*** TASK DATA Section Begins ***

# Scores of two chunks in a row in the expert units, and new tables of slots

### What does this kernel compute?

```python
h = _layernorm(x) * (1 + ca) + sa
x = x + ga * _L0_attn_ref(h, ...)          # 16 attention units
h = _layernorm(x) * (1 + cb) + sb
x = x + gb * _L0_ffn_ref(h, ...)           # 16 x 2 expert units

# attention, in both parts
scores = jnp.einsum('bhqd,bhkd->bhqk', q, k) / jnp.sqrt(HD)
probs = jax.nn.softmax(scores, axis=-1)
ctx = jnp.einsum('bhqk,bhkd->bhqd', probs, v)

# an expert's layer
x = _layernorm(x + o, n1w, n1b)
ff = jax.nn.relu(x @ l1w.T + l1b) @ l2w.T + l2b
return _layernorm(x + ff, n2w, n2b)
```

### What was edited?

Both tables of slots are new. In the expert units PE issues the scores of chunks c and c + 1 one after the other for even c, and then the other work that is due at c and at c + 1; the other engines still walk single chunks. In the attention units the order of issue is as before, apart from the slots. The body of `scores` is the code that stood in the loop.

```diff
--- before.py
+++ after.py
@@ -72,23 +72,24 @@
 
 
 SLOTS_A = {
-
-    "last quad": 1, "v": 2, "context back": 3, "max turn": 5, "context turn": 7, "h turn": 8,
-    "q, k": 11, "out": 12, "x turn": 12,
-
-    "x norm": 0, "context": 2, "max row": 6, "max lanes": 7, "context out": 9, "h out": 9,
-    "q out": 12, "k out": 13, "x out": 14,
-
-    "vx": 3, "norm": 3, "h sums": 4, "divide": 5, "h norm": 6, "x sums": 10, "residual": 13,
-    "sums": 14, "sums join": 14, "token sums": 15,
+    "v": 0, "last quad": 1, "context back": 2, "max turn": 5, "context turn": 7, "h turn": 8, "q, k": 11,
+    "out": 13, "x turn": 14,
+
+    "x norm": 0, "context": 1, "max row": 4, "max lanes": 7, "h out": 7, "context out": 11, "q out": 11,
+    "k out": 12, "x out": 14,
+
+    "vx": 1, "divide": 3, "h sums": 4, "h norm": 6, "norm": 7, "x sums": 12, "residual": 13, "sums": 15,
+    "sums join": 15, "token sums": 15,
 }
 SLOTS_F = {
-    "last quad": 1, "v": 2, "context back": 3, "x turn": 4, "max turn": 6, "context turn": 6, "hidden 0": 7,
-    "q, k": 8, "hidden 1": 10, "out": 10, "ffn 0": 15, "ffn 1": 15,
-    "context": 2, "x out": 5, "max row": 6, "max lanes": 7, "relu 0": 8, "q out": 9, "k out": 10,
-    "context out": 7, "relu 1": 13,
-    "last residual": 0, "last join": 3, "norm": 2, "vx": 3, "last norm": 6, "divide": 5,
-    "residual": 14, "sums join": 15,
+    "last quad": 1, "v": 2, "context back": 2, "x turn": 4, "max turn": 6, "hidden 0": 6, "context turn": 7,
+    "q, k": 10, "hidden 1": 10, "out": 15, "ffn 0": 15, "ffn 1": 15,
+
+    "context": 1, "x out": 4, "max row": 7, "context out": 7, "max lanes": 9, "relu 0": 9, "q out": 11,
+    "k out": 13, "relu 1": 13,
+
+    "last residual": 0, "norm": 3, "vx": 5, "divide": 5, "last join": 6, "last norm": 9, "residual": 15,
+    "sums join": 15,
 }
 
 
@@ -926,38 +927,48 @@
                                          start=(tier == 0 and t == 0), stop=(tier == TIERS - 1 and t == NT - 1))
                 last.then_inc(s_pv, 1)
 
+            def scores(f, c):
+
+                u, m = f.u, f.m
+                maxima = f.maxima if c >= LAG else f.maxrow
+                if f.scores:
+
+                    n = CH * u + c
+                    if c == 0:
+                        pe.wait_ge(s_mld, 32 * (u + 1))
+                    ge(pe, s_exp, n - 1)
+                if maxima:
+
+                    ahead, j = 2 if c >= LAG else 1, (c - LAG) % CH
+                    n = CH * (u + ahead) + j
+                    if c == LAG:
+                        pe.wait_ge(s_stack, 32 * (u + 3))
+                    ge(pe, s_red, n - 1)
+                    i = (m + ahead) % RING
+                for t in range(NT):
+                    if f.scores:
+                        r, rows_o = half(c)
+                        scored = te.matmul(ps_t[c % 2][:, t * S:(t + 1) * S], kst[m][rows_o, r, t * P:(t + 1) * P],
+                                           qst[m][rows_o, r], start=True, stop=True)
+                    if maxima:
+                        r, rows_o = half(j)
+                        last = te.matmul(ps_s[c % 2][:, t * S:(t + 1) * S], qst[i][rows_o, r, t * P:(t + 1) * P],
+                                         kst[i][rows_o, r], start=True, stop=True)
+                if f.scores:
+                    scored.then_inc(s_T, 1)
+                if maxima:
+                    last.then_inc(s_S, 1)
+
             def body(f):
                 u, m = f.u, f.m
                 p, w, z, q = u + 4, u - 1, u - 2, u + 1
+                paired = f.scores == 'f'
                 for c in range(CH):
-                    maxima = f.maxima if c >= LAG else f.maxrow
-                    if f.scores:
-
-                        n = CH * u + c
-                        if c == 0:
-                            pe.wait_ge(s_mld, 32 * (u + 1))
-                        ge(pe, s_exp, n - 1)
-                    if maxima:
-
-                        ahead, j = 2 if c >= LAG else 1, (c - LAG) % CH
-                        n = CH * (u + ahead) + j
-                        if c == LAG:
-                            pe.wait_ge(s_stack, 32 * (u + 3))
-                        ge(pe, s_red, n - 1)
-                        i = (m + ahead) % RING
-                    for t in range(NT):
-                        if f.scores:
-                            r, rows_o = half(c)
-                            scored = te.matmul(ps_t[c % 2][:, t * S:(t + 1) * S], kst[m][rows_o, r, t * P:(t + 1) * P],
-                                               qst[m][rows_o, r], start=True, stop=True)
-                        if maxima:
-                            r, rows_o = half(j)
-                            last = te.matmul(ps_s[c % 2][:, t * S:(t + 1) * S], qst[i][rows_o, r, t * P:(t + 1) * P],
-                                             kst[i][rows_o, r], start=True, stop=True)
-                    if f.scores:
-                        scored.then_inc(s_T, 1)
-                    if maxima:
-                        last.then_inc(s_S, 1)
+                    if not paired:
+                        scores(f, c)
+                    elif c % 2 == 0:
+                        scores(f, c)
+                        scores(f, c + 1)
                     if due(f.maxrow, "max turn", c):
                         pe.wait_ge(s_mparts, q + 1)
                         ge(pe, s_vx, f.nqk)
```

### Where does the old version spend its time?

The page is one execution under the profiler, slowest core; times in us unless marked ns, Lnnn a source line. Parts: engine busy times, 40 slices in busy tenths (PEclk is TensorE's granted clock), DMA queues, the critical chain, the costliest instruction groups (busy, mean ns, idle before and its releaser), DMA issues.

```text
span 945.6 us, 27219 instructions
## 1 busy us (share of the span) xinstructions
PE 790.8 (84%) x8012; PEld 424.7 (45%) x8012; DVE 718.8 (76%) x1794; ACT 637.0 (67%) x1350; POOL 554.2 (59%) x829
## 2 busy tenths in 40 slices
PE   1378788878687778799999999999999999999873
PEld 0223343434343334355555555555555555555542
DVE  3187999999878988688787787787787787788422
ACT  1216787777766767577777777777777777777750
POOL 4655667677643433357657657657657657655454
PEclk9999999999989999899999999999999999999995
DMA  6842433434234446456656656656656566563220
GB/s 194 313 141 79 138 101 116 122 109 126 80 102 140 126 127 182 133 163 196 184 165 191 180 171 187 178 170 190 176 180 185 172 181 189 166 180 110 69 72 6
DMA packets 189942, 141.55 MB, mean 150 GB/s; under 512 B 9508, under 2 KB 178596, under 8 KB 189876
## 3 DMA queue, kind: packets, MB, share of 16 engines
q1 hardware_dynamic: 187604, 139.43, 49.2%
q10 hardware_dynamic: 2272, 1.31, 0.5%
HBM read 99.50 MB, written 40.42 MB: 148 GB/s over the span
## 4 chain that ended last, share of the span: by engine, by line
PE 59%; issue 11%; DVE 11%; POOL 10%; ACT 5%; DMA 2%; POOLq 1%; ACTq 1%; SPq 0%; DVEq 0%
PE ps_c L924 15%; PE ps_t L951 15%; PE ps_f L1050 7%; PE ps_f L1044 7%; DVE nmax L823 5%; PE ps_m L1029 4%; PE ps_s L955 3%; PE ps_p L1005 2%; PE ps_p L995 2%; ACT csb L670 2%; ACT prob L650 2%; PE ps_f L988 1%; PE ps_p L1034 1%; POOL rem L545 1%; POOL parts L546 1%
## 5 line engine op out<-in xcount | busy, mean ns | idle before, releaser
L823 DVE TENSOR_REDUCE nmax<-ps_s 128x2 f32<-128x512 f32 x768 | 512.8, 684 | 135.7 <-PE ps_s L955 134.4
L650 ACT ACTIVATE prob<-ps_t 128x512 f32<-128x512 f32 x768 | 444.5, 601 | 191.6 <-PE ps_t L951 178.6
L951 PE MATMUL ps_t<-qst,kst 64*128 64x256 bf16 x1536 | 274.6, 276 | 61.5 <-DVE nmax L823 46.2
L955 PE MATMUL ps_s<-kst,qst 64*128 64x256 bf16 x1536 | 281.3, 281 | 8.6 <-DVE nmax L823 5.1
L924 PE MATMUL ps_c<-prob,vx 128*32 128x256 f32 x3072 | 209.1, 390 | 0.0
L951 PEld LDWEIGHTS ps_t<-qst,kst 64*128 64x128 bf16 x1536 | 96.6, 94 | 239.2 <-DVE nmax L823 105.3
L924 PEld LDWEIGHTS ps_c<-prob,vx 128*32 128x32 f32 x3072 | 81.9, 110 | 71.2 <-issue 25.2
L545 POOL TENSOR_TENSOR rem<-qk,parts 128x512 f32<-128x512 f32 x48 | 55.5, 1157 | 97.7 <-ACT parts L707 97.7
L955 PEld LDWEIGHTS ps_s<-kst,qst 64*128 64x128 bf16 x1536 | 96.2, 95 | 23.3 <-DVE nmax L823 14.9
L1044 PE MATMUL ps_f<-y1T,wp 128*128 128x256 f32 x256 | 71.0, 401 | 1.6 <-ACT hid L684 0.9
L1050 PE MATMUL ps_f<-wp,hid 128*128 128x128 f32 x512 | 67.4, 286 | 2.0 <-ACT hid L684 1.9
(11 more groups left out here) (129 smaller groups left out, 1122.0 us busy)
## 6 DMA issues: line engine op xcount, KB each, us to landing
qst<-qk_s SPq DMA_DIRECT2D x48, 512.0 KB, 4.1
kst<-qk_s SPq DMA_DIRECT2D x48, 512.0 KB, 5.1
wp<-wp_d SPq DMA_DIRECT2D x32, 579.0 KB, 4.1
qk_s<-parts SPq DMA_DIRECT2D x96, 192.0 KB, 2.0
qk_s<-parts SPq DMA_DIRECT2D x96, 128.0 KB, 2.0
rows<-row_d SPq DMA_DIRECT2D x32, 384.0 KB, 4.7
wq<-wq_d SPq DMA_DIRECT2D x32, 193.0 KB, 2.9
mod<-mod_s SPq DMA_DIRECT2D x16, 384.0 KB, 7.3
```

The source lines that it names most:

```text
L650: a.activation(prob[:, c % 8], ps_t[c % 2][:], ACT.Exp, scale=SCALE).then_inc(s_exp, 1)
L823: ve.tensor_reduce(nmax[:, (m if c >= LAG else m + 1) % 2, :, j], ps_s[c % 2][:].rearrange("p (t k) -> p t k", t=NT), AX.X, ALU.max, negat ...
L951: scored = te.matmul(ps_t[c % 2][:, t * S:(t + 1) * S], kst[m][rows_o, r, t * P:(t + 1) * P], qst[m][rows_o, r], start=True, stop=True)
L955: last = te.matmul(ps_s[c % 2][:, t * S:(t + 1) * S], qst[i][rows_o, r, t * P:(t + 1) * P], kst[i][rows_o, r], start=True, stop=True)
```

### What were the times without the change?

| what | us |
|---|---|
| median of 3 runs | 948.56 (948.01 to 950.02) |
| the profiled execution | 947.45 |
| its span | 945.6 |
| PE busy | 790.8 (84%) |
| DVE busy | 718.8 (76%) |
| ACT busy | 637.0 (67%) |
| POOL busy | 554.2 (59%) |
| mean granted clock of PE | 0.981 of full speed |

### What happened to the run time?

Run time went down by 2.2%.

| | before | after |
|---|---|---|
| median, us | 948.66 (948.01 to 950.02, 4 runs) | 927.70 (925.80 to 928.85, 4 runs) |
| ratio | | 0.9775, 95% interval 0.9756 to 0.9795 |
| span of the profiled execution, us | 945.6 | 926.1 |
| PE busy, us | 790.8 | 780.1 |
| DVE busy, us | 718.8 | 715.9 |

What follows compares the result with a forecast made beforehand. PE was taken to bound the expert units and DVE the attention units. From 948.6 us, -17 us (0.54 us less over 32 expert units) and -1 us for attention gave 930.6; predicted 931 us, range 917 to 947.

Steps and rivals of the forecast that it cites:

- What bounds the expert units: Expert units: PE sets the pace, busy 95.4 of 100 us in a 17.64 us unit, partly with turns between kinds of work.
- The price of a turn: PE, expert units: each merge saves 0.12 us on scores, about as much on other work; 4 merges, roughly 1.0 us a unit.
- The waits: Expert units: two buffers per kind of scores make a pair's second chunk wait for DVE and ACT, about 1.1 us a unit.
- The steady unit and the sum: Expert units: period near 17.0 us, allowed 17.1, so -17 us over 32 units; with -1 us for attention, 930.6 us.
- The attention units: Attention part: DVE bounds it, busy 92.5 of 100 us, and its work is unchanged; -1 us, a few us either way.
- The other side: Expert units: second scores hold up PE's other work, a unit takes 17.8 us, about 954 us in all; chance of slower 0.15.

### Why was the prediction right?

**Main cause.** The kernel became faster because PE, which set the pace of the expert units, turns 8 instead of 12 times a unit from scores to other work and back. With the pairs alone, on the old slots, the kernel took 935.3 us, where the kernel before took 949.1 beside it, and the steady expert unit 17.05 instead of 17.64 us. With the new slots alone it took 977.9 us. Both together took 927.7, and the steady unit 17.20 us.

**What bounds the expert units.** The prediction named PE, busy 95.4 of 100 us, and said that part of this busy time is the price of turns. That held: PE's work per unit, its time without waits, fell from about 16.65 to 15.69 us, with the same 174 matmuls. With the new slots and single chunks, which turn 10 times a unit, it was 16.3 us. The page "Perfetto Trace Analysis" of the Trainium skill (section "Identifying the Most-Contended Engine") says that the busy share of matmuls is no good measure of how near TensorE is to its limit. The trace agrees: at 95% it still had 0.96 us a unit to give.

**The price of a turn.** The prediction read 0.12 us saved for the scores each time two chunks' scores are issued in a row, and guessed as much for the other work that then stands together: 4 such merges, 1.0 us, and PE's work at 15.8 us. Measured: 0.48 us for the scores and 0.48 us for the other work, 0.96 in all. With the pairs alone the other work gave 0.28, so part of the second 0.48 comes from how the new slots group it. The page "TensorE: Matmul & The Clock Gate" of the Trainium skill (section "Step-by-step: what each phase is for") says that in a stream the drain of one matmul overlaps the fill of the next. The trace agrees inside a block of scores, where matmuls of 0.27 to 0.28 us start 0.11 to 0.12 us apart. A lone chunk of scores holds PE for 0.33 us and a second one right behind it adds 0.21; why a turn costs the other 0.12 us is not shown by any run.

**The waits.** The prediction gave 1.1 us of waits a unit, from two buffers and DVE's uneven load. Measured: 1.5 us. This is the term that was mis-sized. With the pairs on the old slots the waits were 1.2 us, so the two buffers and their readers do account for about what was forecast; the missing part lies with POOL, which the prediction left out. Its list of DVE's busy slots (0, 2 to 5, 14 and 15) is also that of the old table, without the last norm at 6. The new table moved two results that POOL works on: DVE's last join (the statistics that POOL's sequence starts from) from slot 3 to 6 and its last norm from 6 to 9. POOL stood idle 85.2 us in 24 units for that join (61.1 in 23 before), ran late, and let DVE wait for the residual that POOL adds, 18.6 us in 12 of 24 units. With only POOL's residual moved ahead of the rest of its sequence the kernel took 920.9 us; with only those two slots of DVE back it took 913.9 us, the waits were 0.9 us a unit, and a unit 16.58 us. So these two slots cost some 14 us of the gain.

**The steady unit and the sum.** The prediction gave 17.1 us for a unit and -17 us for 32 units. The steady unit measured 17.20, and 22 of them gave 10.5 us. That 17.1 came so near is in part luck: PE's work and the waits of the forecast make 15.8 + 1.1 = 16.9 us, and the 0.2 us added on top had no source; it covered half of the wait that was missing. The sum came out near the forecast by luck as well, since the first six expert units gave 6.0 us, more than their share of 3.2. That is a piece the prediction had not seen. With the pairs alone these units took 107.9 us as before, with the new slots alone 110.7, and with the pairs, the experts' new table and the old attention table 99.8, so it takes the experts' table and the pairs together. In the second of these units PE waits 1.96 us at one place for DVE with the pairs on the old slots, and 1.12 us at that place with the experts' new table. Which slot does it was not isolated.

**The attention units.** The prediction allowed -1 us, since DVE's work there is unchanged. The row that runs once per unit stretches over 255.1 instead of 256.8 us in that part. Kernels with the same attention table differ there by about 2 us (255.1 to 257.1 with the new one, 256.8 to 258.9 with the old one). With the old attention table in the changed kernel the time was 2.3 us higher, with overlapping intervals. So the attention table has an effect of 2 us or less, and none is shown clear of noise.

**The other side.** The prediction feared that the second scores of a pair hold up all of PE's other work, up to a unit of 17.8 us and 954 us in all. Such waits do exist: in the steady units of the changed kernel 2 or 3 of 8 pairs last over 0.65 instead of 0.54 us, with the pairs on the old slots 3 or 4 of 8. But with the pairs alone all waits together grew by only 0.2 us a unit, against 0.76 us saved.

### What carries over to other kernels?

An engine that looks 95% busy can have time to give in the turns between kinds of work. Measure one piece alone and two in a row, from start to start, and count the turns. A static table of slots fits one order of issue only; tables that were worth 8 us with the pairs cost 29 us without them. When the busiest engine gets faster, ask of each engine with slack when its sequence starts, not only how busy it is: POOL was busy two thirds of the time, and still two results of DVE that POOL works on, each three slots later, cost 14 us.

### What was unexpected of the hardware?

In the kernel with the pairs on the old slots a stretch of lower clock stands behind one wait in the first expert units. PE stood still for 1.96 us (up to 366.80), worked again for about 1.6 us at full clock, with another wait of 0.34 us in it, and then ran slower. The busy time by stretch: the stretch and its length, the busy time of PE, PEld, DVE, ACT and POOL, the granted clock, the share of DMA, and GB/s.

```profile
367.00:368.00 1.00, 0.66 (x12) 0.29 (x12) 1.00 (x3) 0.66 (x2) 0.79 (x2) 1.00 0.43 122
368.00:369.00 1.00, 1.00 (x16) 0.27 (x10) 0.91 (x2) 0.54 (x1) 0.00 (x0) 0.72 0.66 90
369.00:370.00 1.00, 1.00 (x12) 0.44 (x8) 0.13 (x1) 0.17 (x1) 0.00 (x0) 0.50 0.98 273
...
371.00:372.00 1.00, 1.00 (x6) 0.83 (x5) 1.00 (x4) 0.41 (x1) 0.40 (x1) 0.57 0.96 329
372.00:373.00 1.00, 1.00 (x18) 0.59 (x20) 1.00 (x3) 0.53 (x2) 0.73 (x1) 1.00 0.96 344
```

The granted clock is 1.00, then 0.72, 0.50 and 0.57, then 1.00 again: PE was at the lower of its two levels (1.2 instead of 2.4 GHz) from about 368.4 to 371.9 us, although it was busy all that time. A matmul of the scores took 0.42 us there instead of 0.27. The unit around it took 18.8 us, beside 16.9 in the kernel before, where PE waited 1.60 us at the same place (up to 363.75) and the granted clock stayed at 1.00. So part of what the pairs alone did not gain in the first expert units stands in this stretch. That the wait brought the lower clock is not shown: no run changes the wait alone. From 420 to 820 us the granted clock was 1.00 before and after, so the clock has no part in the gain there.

*** TASK DATA Section Ends ***

**WHAT IS NEEDED**
Given the records above, restate word for word only the lines starting at the one with "to 0.9795 |" and ending at the one with "Steps and rivals".

**SOLUTION FOR THIS PROBLEM**
| ratio | | 0.9775, 95% interval 0.9756 to 0.9795 |
| span of the profiled execution, us | 945.6 | 926.1 |
| PE busy, us | 790.8 | 780.1 |
| DVE busy, us | 718.8 | 715.9 |

What follows compares the result with a forecast made beforehand. PE was taken to bound the expert units and DVE the attention units. From 948.6 us, -17 us (0.54 us less over 32 expert units) and -1 us for attention gave 930.6; predicted 931 us, range 917 to 947.

Steps and rivals of the forecast that it cites:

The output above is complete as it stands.